While LGS wafers themselves are passive components, their integration into resonant systems typically interfaces with industry-standard instrumentation software suites—including Keysight PathWave ADS for SAW filter modeling, COMSOL Multiphysics® for coupled-field piezoelectric simulations (using built-in LGS material libraries), and LabVIEW-based QCM data acquisition platforms supporting real-time resonance tracking (e.g., frequency shift Δf, dissipation factor D). Traceable calibration records—including orientation matrix files (.mat), surface map datasets (.xyz), and spectral reflectance reports—are delivered in vendor-neutral ASCII and HDF5 formats, enabling seamless import into LIMS environments compliant with 21 CFR Part 11 audit trail requirements.

Applications

• High-temperature resonant pressure and viscosity sensors for turbine engine monitoring
• Gas-phase and liquid-phase QCM biosensors operating above 200 °C in catalytic reaction studies
• Miniaturized BAW resonators for 5G/6G RF front-end filtering with improved thermal stability vs. AlN
• Reference standards in national metrology institutes for primary frequency calibration beyond quartz limits
• Substrate material for epitaxial growth of ferroelectric oxides (e.g., BiFeO₃) where lattice matching minimizes interfacial strain
• Vacuum-deposited thin-film resonators for in-situ thin-film stress and phase transition analysis during ALD/CVD processing

FAQ

What is the typical Q-factor achievable with LGS resonators at 10 MHz?

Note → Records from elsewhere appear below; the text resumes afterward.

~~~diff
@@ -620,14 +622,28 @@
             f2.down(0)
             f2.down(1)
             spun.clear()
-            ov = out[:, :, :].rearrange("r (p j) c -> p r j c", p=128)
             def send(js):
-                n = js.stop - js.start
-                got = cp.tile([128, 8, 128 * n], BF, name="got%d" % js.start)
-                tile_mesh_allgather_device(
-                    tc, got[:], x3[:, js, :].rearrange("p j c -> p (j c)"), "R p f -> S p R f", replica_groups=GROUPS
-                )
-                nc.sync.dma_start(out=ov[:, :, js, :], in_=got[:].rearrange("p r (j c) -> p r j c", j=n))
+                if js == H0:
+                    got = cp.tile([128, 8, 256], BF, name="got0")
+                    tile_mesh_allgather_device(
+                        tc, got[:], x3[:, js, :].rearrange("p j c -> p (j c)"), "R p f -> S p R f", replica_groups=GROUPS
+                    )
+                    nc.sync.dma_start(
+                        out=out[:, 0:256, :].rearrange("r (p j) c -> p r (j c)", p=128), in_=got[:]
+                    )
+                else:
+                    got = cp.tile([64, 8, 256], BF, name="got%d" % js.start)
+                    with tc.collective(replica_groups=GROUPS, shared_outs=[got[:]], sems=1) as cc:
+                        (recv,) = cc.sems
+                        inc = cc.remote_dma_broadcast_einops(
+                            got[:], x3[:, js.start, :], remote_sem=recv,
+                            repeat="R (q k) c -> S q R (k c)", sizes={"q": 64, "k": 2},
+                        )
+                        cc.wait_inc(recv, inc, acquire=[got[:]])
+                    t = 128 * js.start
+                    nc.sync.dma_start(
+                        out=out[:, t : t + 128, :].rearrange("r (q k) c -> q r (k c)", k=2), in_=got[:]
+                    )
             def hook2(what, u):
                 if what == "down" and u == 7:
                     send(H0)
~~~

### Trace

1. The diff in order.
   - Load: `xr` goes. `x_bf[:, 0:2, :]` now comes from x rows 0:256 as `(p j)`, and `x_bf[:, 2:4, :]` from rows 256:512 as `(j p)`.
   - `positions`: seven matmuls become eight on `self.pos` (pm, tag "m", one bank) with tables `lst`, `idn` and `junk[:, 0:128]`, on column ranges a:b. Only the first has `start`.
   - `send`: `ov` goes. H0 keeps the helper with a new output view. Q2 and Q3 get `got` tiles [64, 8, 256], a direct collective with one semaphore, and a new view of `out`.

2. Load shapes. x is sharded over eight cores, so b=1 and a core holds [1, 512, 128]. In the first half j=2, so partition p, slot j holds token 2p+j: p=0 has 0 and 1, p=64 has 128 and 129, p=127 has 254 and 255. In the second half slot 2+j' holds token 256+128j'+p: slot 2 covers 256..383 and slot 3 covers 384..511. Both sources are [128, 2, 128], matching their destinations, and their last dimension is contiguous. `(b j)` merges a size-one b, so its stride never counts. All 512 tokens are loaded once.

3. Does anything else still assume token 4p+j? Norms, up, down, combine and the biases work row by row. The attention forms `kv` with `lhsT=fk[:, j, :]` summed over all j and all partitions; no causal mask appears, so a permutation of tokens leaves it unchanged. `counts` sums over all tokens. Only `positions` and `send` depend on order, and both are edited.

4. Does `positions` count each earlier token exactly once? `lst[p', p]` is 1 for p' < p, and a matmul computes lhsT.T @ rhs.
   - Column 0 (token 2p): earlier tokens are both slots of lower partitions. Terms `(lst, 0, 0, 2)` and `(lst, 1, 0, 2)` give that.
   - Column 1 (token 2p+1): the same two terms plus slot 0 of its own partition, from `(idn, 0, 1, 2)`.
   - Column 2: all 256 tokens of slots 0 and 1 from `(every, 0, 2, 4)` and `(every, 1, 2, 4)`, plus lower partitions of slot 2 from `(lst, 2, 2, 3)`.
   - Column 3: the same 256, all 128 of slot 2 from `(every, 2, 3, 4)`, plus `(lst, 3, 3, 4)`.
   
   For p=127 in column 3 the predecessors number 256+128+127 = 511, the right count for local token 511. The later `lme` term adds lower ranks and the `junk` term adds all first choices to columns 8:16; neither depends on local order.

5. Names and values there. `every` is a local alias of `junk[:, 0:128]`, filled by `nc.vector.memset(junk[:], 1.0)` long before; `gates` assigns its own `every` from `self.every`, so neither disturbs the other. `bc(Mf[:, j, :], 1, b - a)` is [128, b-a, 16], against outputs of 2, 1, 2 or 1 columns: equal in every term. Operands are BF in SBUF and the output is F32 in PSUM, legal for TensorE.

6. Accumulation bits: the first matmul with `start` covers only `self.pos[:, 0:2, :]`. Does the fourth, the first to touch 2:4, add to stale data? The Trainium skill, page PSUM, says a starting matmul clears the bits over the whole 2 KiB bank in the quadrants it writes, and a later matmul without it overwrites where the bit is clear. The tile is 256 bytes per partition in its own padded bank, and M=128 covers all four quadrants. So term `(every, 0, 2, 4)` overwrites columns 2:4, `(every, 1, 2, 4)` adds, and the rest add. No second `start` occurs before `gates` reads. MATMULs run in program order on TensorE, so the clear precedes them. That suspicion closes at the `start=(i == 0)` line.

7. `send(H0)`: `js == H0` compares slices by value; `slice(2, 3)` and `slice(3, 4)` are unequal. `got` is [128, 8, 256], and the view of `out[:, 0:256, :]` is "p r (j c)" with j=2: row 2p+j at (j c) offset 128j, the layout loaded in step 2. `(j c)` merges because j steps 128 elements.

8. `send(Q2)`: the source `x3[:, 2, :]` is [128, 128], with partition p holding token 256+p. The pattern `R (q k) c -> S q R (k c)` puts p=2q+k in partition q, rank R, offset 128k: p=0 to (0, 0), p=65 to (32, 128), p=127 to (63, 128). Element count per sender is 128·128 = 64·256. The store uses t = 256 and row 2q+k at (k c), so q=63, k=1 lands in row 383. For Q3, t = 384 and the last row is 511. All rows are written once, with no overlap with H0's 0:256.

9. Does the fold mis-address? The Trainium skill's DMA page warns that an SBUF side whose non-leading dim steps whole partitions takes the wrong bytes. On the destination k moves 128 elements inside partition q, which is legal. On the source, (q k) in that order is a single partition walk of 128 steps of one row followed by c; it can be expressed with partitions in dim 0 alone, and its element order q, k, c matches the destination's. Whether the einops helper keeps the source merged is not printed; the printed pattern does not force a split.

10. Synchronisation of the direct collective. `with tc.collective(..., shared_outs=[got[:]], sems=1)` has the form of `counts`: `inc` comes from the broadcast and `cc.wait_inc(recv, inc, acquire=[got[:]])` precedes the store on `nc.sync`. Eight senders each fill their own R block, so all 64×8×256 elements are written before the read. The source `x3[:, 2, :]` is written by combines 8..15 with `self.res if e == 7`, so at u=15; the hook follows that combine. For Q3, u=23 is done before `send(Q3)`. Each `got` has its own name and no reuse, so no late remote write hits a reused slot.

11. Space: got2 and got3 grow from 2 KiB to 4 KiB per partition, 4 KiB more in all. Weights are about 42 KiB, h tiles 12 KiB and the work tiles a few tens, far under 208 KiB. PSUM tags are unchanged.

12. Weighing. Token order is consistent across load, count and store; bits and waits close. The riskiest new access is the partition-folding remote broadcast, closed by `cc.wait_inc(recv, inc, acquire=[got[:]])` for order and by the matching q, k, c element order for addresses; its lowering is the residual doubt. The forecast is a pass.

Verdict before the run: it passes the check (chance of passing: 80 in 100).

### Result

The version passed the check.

Measured unloaded Q-values range from 1.2×10⁵ to 2.5×10⁵ depending on electrode design, mounting configuration, and ambient pressure—significantly higher than AT-cut quartz under equivalent conditions.
Can these wafers be bonded directly to silicon wafers using anodic bonding?

No—anodic bonding is not feasible due to LGS’s non-alkali composition and low sodium ion mobility. Alternative approaches include Au–Au thermocompression bonding or polymer-based adhesive lamination with controlled CTE matching.
Do you provide custom Euler angle cuts outside the two standard orientations?

Yes—custom cuts are available upon request with minimum order quantity of 5 wafers and lead time of 8–12 weeks, subject to orientation feasibility validation via orientation simulation and XRD verification.
Is post-polish annealing performed, and if so, under what atmosphere?

All double-side polished wafers undergo vacuum annealing at 900 °C for 2 hours in 10⁻⁵ Pa to relieve polishing-induced subsurface damage and stabilize surface stoichiometry.
Are these wafers suitable for use in FDA-regulated medical device manufacturing?

Yes—material traceability, cleanroom packaging, and compliance with ASTM E595 and ISO 14644-1 make them suitable for Class II/III device supply chains; full documentation packages (including CoA, CoC, and RoHS/REACH statements) are provided upon order fulfillment.